Table 3. Studies of baloxavir marboxil for influenza show that early treatment is more effective.
Treatment delay	Result
Post-exposure prophylaxis	86% fewer cases38
<24 hours	-33 hours symptoms39
24-48 hours	-13 hours symptoms39
Inpatients	-2.5 hours to improvement40

Figure 7 shows a mixed-effects meta-regression for efficacy as a function of treatment delay in COVID-19 studies from 161 treatments, showing that efficacy declines rapidly with treatment delay. Early treatment is critical for COVID-19.

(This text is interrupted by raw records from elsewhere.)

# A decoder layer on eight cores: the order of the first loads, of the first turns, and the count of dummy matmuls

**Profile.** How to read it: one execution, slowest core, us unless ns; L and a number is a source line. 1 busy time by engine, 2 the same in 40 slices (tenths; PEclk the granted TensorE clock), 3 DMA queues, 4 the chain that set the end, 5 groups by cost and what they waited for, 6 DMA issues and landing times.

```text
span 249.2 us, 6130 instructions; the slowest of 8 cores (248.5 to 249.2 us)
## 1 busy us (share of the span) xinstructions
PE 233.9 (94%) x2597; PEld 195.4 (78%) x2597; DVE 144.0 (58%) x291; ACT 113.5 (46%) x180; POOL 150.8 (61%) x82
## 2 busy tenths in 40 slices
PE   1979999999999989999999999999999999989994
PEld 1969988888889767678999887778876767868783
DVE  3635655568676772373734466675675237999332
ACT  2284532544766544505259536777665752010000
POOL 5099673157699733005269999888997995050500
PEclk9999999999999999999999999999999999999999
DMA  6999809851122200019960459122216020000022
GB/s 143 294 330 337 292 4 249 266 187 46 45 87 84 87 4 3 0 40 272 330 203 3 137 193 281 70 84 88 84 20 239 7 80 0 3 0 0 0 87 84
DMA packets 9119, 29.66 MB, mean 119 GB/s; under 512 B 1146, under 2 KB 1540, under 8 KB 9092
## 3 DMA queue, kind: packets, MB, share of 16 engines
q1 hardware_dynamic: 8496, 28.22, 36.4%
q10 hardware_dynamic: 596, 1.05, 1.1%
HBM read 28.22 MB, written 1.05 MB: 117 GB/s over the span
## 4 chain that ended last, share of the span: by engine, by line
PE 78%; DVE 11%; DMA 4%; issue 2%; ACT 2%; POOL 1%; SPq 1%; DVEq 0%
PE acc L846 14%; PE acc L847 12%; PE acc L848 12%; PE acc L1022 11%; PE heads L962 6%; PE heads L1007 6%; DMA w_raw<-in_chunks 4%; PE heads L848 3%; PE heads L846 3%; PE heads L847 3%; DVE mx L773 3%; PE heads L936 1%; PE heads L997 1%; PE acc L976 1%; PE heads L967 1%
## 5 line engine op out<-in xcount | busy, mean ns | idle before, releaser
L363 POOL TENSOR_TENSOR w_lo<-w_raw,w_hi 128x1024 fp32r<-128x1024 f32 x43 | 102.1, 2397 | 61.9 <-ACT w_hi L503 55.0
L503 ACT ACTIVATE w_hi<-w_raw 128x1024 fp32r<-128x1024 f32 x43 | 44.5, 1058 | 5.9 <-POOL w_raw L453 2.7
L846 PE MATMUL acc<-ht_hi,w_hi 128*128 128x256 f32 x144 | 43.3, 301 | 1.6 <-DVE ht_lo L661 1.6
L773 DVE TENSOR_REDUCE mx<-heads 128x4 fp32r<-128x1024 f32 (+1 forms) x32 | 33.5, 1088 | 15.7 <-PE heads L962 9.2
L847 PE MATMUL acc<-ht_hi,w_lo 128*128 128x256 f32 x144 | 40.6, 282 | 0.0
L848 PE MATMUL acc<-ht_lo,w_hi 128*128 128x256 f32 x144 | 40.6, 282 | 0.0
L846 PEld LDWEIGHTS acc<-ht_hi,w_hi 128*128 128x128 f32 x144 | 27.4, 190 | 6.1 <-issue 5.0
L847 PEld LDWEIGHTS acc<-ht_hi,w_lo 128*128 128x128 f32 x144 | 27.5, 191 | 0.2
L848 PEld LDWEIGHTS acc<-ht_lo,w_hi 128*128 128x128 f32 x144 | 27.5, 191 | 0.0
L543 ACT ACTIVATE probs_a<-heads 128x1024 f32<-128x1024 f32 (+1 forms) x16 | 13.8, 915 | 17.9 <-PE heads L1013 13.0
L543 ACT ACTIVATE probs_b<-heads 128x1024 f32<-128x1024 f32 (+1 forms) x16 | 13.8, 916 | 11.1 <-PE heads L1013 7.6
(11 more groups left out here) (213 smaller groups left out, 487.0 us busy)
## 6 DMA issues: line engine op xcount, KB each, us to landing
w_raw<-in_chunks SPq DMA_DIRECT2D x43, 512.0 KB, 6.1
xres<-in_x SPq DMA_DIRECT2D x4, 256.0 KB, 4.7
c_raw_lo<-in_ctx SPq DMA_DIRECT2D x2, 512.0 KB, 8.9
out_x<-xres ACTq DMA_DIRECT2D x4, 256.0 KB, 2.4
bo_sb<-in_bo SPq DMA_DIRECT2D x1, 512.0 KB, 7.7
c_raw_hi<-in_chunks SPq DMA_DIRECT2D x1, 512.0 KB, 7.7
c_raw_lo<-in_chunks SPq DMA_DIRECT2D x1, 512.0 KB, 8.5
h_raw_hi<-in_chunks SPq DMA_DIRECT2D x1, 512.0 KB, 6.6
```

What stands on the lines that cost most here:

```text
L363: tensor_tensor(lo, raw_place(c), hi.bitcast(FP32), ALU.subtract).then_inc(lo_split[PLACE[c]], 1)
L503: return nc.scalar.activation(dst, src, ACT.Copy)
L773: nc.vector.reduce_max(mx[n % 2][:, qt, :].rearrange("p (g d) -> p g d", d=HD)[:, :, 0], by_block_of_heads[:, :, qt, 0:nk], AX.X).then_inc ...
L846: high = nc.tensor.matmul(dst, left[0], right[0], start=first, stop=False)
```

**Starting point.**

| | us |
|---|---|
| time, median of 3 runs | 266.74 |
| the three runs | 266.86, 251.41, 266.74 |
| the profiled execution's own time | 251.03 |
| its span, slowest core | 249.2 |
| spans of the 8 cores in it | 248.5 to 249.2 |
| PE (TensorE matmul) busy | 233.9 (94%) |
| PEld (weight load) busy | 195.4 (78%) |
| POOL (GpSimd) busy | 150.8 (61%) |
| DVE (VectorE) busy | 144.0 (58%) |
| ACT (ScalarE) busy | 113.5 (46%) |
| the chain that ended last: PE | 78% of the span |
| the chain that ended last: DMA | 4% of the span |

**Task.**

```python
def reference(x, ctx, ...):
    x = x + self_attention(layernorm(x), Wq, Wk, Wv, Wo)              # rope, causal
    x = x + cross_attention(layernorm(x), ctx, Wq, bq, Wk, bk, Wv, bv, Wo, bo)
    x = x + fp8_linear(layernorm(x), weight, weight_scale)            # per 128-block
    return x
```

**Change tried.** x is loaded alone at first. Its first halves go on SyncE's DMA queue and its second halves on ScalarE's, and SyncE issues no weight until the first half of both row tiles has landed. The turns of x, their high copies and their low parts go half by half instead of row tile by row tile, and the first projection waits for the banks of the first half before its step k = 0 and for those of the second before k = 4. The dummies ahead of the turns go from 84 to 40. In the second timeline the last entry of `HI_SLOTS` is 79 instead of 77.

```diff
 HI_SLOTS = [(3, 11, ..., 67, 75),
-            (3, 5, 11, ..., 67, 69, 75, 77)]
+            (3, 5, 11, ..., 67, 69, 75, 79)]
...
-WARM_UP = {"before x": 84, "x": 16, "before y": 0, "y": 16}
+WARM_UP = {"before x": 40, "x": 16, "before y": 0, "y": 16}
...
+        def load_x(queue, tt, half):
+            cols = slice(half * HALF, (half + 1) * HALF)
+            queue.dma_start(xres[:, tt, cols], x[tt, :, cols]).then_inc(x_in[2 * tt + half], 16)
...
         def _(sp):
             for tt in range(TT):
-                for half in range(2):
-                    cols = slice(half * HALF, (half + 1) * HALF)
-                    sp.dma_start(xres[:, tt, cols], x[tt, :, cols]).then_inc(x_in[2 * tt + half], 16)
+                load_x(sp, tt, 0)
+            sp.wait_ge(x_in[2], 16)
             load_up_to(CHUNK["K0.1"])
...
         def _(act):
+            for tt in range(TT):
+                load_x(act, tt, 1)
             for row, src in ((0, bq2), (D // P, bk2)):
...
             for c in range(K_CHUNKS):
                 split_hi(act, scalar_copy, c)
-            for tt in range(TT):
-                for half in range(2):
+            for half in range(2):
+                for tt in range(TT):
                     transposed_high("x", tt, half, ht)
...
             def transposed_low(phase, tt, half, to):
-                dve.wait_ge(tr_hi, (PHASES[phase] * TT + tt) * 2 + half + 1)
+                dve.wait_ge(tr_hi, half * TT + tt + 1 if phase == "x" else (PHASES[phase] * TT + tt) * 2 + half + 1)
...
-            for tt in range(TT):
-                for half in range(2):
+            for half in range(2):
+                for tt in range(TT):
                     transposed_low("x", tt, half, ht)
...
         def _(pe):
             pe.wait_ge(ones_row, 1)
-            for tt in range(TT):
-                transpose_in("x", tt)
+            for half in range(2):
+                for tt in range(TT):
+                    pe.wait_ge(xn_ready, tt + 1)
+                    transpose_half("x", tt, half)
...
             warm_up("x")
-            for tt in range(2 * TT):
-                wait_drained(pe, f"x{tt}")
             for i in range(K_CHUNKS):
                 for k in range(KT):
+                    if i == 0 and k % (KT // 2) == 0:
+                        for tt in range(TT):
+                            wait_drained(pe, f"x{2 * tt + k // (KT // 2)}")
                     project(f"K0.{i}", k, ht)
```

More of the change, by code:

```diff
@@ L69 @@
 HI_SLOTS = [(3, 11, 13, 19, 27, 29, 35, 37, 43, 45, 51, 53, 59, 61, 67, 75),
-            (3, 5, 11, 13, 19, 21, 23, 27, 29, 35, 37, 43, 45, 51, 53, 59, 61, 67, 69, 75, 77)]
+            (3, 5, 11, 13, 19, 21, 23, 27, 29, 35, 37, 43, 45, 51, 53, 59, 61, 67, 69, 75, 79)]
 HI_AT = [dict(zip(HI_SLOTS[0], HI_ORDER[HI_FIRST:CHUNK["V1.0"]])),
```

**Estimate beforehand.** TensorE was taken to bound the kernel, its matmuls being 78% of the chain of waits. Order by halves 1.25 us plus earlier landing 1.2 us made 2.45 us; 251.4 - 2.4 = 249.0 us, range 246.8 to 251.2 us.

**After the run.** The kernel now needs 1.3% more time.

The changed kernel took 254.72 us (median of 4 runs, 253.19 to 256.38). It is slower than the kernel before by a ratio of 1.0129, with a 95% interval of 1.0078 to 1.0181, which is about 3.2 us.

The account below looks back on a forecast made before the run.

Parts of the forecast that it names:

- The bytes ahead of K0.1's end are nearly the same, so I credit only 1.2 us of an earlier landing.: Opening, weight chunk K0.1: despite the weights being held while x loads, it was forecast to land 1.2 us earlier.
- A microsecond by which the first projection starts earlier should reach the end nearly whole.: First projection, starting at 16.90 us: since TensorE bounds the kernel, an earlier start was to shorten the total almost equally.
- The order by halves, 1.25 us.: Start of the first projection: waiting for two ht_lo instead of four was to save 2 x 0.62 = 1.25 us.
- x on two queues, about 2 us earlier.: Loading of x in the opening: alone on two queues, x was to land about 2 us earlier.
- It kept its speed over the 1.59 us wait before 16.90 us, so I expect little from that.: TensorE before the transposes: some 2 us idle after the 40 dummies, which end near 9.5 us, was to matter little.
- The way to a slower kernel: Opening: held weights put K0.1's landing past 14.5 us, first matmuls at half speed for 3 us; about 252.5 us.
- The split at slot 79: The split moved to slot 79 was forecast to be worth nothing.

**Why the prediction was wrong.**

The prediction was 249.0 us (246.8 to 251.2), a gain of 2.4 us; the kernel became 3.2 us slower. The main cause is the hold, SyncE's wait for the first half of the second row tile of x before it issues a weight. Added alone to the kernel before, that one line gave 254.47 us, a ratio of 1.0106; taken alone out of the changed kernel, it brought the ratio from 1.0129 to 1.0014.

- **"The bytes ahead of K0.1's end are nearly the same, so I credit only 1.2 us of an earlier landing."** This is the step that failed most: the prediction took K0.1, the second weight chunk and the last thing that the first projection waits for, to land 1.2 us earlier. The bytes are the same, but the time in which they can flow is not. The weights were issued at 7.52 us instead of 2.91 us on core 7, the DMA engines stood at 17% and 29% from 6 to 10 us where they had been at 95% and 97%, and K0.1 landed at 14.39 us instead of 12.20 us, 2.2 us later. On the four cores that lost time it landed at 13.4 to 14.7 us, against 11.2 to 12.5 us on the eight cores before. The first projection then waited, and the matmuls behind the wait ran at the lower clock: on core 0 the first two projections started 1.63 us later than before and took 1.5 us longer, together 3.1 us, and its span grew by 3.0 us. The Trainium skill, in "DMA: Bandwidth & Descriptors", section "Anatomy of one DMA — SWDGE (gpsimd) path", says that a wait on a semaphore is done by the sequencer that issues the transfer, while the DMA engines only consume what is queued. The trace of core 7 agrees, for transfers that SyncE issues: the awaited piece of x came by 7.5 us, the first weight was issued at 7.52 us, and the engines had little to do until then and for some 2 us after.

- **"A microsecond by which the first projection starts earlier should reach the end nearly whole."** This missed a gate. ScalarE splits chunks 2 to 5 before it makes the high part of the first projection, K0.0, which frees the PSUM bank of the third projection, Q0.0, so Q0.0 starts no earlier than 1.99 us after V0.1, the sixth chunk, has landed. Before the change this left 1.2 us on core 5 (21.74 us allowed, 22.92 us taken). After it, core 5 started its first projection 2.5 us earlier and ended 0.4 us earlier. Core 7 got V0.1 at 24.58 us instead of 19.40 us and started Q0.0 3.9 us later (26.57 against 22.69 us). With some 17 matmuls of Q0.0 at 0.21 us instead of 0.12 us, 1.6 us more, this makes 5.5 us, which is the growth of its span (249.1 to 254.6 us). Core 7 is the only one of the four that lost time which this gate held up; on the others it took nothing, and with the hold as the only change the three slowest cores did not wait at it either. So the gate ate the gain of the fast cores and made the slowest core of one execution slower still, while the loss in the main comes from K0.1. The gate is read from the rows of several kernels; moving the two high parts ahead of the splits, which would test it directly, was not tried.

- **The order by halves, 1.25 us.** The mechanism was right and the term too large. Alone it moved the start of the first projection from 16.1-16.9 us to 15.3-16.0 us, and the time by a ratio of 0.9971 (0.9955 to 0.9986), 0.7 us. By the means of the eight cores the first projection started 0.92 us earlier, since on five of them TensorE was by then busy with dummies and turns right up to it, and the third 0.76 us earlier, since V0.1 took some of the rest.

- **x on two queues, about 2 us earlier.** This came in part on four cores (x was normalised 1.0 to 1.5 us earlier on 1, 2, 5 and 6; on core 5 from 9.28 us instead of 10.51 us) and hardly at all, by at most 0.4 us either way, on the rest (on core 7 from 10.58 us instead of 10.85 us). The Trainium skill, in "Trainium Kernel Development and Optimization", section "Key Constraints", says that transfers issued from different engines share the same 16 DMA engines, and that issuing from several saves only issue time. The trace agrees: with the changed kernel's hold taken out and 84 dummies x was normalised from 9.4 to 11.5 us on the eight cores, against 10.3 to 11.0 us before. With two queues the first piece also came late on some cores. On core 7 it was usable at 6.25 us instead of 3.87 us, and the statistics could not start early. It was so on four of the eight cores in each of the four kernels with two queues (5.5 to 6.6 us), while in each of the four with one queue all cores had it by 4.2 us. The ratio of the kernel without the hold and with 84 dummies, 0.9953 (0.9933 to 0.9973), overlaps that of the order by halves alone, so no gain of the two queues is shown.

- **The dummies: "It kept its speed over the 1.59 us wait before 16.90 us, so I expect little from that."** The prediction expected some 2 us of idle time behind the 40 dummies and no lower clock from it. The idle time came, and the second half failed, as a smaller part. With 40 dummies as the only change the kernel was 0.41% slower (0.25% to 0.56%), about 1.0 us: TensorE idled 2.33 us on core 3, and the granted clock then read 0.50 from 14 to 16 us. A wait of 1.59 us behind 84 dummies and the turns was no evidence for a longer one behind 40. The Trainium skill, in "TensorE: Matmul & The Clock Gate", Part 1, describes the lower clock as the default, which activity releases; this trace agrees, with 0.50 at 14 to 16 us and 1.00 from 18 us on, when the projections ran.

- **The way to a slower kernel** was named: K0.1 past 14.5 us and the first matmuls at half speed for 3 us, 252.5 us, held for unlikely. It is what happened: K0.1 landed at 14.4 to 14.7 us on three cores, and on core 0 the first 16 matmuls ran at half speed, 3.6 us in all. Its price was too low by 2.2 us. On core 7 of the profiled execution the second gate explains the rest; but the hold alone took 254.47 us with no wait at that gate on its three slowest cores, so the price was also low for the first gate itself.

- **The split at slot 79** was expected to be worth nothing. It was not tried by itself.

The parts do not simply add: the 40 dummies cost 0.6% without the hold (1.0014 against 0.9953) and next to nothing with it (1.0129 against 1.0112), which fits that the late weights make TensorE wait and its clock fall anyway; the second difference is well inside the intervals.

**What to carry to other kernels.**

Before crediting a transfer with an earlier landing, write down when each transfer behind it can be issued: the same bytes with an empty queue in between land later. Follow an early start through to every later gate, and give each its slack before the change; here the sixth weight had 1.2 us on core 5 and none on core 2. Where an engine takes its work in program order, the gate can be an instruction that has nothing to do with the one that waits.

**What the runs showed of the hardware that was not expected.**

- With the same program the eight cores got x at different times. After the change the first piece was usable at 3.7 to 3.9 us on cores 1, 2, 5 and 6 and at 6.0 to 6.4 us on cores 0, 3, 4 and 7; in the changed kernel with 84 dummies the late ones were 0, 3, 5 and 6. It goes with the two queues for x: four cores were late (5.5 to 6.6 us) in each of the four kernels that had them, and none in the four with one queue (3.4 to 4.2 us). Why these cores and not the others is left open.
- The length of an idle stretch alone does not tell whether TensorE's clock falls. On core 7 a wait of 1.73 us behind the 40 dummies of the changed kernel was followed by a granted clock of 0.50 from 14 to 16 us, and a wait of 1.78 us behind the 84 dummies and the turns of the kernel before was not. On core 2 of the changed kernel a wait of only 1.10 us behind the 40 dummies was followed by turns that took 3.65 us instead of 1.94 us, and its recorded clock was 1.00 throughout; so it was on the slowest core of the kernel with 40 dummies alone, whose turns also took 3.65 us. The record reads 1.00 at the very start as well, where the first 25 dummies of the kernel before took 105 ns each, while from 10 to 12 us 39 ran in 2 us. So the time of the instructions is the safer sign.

Figure 7. Early treatment is more effective. Meta-regression showing efficacy as a function of treatment delay in COVID-19 studies from 161 treatments.

Patient demographics

Details of the patient population including age and comorbidities may critically affect how well a treatment works. For example, many COVID-19 studies with relatively young low-comorbidity patients show all patients recovering quickly with or without treatment. In such cases, there is little room for an effective treatment to improve results, for example as in López-Medina et al.

SARS-CoV-2 variants

Efficacy may depend critically on the distribution of SARS-CoV-2 variants encountered by patients. Risk varies significantly across variants42, for example the Gamma variant shows significantly different characteristics43-46. Different mechanisms of action may be more or less effective depending on variants, for example the degree to which TMPRSS2 contributes to viral entry can differ across variants47,48.

Treatment regimen

Effectiveness may depend strongly on the dosage and treatment regimen.

Medication quality

The quality of medications may vary significantly between manufacturers and production batches, which may significantly affect efficacy and safety. Williams et al. analyze ivermectin from 11 different sources, showing highly variable antiparasitic efficacy across different manufacturers. Xu et al. analyze a treatment from two different manufacturers, showing 9 different impurities, with significantly different concentrations for each manufacturer.

Other treatments

The use of other treatments may significantly affect outcomes, including supplements, other medications, or other interventions such as prone positioning. Treatments may be synergistic51-67, therefore efficacy may depend strongly on combined treatments.

Effect measured

Across all studies there is a strong association between different outcomes, for example improved recovery is strongly associated with lower mortality. However, efficacy may differ depending on the effect measured, for example a treatment may be more effective against secondary complications and have minimal effect on viral clearance.

Meta analysis

The distribution of studies will alter the outcome of a meta analysis. Consider a simplified example where everything is equal except for the treatment delay, and effectiveness decreases to zero or below with increasing delay. If there are many studies using very late treatment, the outcome may be negative, even though early treatment is very effective. All meta analyses combine heterogeneous studies, varying in population, variants, and potentially all factors above, and therefore may obscure efficacy by including studies where treatment is less effective. Generally, we expect the estimated effect size from meta analysis to be less than that for the optimal case. Looking at all studies is valuable for providing an overview of all research, important to avoid cherry-picking, and informative when a positive result is found despite combining less-optimal situations. However, the resulting estimate does not apply to specific cases such as early treatment in high-risk populations. While we present results for all studies, we also present treatment time and individual outcome analyses, which may be more informative for specific use cases.

Pooled Effects

Combining studies is required

For COVID-19, delay in clinical results translates into additional death and morbidity, as well as additional economic and societal damage. Combining the results of studies reporting different outcomes is required. There may be no mortality in a trial with low-risk patients, however a reduction in severity or improved viral clearance may translate into lower mortality in a high-risk population. Different studies may report lower severity, improved recovery, and lower mortality, and the significance may be very high when combining the results. "The studies reported different outcomes" is not a good reason for disregarding results. Pooling the results of studies reporting different outcomes allows us to use more of the available information. Logically we should, and do, use additional information when evaluating treatments—for example dose-response and treatment delay-response relationships provide additional evidence of efficacy that is considered when reviewing the evidence for a treatment.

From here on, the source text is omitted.